The fact that I’ve been advertising an affiliate offer heavily in Yahoo Sponsored Search over the past three weeks, and the fact that I just read about a new user interface coming soon, put Yahoo it in the forefront of my mind.

I was only at the last second that I caught a glimmer of potential fraud – and sure enough, it’s a scam.  Note the domain name is NOT Yahoo, but that won’t show up in the .html version of the email.

Dear Advertiser,

We just want to remind you that, on August 25, 2009, your Local Sponsored Search account will be discontinued. You will be upgraded to a new Sponsored Search account with geo-targeting and other great new features.

Please note the following: In order for us to upgrade your account you need to verify your user/password of your account.
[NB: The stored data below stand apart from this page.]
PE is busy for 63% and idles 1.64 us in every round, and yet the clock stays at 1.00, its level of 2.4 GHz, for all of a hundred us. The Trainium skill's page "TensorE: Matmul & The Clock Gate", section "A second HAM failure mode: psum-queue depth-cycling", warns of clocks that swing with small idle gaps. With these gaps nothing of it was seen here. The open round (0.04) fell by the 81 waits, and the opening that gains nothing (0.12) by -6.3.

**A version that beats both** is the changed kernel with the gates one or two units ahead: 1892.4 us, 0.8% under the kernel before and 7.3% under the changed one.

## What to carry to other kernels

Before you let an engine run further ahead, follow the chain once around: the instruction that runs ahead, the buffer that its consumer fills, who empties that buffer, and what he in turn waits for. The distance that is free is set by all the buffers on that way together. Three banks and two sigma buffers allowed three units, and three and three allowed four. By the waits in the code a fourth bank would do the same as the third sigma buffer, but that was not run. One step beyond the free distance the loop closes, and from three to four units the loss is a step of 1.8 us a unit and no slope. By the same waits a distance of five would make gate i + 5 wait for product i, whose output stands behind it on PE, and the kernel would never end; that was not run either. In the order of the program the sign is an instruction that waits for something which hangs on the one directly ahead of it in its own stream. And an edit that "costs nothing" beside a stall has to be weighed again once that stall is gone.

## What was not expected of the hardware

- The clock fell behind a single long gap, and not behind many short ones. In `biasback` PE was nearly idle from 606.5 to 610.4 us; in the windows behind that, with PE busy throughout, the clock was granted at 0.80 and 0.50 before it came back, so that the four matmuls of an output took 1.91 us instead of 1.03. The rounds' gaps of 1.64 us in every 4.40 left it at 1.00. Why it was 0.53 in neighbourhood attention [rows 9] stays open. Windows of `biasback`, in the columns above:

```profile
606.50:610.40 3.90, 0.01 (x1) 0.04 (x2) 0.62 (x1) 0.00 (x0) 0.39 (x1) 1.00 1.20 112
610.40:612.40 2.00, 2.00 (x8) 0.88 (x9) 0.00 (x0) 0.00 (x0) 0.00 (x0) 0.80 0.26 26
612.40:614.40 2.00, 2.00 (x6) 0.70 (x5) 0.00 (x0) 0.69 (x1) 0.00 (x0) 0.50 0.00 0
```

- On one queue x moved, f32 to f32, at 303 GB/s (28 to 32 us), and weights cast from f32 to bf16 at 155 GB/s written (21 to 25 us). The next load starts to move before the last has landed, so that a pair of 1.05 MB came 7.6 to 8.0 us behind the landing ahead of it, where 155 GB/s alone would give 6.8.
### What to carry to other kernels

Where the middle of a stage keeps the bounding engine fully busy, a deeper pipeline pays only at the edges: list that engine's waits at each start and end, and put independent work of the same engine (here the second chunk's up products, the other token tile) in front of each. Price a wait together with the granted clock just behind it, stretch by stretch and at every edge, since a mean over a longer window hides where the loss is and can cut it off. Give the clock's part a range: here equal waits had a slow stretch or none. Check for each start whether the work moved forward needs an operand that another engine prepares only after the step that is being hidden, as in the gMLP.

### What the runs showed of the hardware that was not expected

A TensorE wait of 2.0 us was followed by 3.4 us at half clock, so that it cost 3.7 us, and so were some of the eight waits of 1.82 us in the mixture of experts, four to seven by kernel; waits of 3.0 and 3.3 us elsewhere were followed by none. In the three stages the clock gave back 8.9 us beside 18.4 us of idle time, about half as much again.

Please remember to input your Sponsored Search user and password correctly NOT your email and password.

Please visit the following link to verify your account:
http://marketingsolutions-yahoo.com/adui/signin/loadSignin.htm

Sincerely,

Your Partners at Yahoo! Search Marketing Copyright 2009 Yahoo!, Inc. All rights reserved.

Had I been just a few seconds slower on the uptake, I probably would have found myself with dozens or hundreds of ad campaigns for someone elses domains, and maxed out credit cards. Yikes!

I looked up the domain name just  to be sure…

bogus-yahoo2

Any time your credit card or finances are even remotely involved, never, ever, should you click on a link in an email where you are being asked to verify your username and password for ANYTHING.

If in doubt, always manually type in the domain name of the real merchant or go to your bookmark / favorite to see if a request is legit.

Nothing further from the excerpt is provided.